Some beekeepers will add a few drops of lemon grass oil or other essential oils inside and at the entrance as this is believed by many to attract bees. If you do be very careful in it's use - remember that essential oils are thousands of times the strength of the natural plant that the bees are attracted to and you risk scaring any scouting bees off. Indeed, one of our members believes that it was the essential oils he used that led to his bees absconding after just a short occupation. If you do use these oils I suggest using it on a piece of wood that you put in the box in a plastic bag so it dies not come into contact with the box itself. That way you can remove it if you choose and you won't have impregnated the whole hive. I personally do not use it for these reasons.

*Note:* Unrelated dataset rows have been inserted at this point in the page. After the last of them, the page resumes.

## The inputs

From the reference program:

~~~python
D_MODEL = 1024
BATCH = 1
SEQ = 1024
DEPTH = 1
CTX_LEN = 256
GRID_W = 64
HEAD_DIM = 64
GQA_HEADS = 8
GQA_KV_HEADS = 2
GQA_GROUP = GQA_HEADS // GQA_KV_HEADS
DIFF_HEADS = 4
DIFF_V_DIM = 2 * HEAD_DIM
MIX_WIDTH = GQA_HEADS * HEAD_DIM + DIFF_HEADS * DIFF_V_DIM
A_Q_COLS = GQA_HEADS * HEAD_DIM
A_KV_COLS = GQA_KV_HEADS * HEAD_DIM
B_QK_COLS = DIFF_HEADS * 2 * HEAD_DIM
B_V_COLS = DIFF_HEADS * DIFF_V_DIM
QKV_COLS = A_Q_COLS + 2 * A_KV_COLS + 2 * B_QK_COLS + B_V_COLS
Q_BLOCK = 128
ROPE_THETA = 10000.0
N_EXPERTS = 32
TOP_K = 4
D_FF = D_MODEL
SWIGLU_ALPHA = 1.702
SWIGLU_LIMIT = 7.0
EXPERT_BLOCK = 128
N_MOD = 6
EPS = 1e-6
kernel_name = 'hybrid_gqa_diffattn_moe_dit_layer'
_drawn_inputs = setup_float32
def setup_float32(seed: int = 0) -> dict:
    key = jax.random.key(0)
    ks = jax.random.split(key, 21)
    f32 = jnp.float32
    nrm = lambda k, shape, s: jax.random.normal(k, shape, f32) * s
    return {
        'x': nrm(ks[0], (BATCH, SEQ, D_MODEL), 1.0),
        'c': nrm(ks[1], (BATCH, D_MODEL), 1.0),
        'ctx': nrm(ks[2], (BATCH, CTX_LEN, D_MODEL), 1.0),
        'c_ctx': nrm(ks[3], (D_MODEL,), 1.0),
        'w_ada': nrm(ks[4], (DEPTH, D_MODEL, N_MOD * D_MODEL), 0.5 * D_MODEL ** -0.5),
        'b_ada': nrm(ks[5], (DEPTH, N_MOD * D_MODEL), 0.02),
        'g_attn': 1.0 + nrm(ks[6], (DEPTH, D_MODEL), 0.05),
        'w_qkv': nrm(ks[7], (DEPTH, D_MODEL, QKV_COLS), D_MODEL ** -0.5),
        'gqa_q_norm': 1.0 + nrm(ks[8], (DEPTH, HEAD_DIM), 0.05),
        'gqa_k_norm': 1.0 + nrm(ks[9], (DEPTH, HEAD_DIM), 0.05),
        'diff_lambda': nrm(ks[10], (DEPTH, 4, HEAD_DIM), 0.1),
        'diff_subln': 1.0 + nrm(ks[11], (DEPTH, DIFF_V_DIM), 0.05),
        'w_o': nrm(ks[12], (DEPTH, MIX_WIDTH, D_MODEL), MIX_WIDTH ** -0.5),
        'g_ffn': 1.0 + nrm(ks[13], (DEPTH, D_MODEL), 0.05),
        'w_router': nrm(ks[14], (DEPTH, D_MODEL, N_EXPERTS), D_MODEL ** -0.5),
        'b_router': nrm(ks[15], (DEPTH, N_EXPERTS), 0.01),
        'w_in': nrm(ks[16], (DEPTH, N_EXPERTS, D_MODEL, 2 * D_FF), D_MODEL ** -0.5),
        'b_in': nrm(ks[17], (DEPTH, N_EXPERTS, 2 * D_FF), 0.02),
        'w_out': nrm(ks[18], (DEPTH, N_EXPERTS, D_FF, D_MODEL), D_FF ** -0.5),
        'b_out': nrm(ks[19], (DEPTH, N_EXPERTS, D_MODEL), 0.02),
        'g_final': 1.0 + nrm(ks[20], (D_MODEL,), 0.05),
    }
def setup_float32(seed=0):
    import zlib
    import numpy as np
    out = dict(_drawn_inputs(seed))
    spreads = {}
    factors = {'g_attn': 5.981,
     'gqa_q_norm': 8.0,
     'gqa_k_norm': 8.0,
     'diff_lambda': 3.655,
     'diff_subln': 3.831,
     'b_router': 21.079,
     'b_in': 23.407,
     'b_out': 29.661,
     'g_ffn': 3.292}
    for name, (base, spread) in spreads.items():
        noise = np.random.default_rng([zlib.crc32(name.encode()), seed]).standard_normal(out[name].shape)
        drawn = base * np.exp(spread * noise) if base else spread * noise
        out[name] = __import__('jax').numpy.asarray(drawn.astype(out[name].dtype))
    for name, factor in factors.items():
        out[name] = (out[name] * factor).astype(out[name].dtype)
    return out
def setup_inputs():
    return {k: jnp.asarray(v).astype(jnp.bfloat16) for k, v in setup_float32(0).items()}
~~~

Remember that scout bees start searching for new homes a few weeks before they swarm so the longer you have your bait boxes out the better.

Transferring your bees
You also need to check your boxes for occupants regularly. Ideally they should be walked or shaken into your destination hive within a day or two as they start building comb and expending their on-board honey stores immediately. If they have been in the temporary box for more than a couple of days it's decomes more difficult so YABeeP members contact us for advice before doing this. Remember though, it's far better to have a transfer problem to deal with than have no bees at all.

3. Another beekeeper
If you are also in a local association or other bee club ask around your own network of beekeepers. Beekeepers can split strong hives and often sell them on as nucs, they also get to hear of other beekeepers extra colonies and swarms so are definitely worth making contact with – you never know but a friend of a friend may know someone so get talking!

4. Local Bee Keeping Associations
As well as passing on swarms some local Bee Keeping Associations (BKA) will also sell bees though they naturally give priority to their members. It's always worth asking and trying to develop friendly relationships with them.

You need to bear in mind that most local BKAs have no detailed knowledge of our style of natural beekeeping. Some of their senior members are often hostile to it, though I'm happy to say their rank and file membership are much more open minded and don't normally see our methods as being so alien.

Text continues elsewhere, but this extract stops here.